Printing to a PostScript (.ps) file, rather than using the Save as PDF option splits up your processing, returning FrameMaker access more rapidly, and (in my experience) shortening the actual PostScript process itself.
Filenames and Pathnames
I would check for problems in names and paths after following the other advice in this post, but in general, follow best practices for both file and path names (including graphic filenames and paths) in your FrameMaker projects.
Stick with alphanumeric characters and avoid spaces, dashes, commas, registered trademarks and the like. Avoid excessively long paths. (paths with more than perhaps 200 characters in the full path)
While you’re at it, try to avoid these characters in cross-reference markers as well. They’ll prevent EPUB validation and other things.
Settings for on-demand printers
Oddly, my FrameMaker reference book required different handling by Ingram Spark than than the previous two versions of the book. For this 2017 Release version, I needed to process the PDF using the PDF/X-1a (2001) job settings, and also needed to adjust these settings to turn off font subsetting.
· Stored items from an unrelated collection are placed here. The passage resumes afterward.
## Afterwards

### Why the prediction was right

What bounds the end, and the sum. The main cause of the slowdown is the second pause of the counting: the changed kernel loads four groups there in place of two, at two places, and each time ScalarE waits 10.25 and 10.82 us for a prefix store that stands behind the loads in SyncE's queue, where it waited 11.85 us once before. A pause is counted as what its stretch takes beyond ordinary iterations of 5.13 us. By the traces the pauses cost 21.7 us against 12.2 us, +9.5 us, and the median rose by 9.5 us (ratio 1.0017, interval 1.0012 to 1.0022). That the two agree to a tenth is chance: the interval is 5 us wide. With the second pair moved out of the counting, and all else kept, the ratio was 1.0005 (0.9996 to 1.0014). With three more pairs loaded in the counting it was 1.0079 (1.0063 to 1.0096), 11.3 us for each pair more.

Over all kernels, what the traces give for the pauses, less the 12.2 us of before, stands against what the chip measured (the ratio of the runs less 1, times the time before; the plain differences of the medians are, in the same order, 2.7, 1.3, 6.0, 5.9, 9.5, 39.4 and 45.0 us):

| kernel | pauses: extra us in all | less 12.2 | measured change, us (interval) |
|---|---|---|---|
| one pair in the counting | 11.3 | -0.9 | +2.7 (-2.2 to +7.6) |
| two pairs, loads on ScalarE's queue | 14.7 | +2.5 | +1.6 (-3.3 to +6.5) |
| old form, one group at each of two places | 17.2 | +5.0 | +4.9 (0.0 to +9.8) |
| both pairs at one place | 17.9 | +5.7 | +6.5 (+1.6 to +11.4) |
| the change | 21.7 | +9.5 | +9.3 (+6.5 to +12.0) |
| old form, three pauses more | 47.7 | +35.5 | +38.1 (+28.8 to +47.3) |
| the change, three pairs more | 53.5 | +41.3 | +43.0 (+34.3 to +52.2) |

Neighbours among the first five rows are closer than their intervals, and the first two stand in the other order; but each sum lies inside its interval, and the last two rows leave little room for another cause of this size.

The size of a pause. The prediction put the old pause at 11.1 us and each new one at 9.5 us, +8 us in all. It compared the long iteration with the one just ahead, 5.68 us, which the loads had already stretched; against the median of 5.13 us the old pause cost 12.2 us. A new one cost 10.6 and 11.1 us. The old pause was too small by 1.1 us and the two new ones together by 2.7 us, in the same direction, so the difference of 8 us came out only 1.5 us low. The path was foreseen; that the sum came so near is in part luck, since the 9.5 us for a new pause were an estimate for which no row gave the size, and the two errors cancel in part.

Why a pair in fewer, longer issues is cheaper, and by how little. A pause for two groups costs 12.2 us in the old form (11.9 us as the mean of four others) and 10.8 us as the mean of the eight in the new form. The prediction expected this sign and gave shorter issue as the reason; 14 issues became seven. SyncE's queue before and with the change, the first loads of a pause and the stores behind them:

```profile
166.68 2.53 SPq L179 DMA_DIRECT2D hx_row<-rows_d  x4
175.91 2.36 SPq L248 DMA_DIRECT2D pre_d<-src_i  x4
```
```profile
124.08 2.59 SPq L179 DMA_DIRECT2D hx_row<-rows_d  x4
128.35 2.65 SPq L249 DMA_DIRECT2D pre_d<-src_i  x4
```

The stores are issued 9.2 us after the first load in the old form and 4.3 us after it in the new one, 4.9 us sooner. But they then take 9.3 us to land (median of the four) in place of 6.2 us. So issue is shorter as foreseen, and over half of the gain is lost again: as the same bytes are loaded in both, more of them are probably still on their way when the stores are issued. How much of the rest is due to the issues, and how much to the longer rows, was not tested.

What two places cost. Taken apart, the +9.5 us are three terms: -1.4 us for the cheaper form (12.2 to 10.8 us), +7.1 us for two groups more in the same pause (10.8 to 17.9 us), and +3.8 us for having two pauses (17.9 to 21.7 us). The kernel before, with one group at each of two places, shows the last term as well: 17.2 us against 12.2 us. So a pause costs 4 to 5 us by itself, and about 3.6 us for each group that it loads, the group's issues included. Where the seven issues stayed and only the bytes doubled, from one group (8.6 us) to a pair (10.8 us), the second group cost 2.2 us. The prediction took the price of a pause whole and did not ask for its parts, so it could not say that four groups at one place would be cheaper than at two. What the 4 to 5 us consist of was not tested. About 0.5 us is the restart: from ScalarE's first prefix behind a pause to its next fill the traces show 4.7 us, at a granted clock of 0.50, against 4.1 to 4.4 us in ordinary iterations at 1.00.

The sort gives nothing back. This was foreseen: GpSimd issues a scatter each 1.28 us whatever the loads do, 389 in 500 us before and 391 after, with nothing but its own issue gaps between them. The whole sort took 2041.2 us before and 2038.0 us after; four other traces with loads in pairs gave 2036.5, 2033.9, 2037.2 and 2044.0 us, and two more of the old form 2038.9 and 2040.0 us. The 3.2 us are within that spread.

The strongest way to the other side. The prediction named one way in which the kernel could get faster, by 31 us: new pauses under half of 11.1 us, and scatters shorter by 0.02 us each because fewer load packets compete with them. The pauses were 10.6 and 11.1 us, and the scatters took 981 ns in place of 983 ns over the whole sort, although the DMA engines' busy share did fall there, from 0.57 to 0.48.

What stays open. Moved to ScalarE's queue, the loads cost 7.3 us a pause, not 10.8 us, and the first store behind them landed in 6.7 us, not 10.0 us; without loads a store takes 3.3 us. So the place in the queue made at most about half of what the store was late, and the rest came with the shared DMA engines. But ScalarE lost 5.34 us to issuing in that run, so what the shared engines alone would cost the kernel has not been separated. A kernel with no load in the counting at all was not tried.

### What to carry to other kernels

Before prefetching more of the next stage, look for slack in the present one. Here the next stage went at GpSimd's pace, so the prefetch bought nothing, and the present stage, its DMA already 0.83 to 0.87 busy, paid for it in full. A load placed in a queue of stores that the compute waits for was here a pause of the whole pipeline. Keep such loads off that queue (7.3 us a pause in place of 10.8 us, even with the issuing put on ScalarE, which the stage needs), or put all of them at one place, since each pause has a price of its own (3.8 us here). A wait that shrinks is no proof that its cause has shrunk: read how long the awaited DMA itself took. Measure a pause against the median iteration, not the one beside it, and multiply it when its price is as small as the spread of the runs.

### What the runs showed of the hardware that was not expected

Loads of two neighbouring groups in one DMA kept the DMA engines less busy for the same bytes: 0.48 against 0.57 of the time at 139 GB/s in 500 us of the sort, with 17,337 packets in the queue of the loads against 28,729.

To turn off subsetting, adjust the Adobe PDF driver by choosing Setup in the Print dialog.
Then choose Properties
Then choose Fonts, where you can deselect the Subset embedded fonts… option.
Save your adjusted setting with an explicit name (I used PDFX1a 2001-no subset)
After this, you can just choose this job settings file whenever needed, in FrameMaker, or any other application that produces PDF via Distiller.
Generate Acrobat Data
For some reason, the Generate Acrobat Data prevents PDFx/1a compliance, so I turn it off when creating PDF for my on-demand print provider (IngramSpark). Deselecting this option (as shown in the Print Document screen) also removes PDF bookmarks from the PDF, so this means that the PDF I submit to the publisher has no bookmarks.
For general use, and for PDFs for sale, I enable the option so that bookmarks are available for users of the electronic (not print) version.
Sometimes corrupt graphics files or files with their own processing issues (for instance, missing fonts) can prevent PDF processing. If you suspect that graphics files are an issue, try recursively processing 1/2 the doc to help locate the offending graphic. Once located, produce a corrected version of the graphic and replace in your Fm document.
*I’ve read reports of 24-bit PNG images causing issues, though I’ve not independently confirmed this.
While a need for disk space might seem obvious, it’s worth checking the free space on your disk, and regularly clearing temp directories to keep things in tip-top shape. Try navigating to %temp% in Windows Explorer to quickly remove these files.
To fix broken hyperlinks in your PDF files, navigate to
Format > Document > Optimize PDF Size > Options and set it up like this:
Many thanks to Stefan Gentz for pointing out the purpose of this option!
I would very much like to know why the 3rd version of my book required different handling, but like my mom is fond of saying…
“Not my circus, not my monkey”
I was grateful to be led down the right path by Ingram Spark’s processing messages, so after some noodling with both the PDF job options and the prepress tools in Acrobat DC, I found the right combination of settings. I haven’t yet put my finger on the exact combination of things that Ingram Spark is looking for, but I can usually whittle it down in under an hour.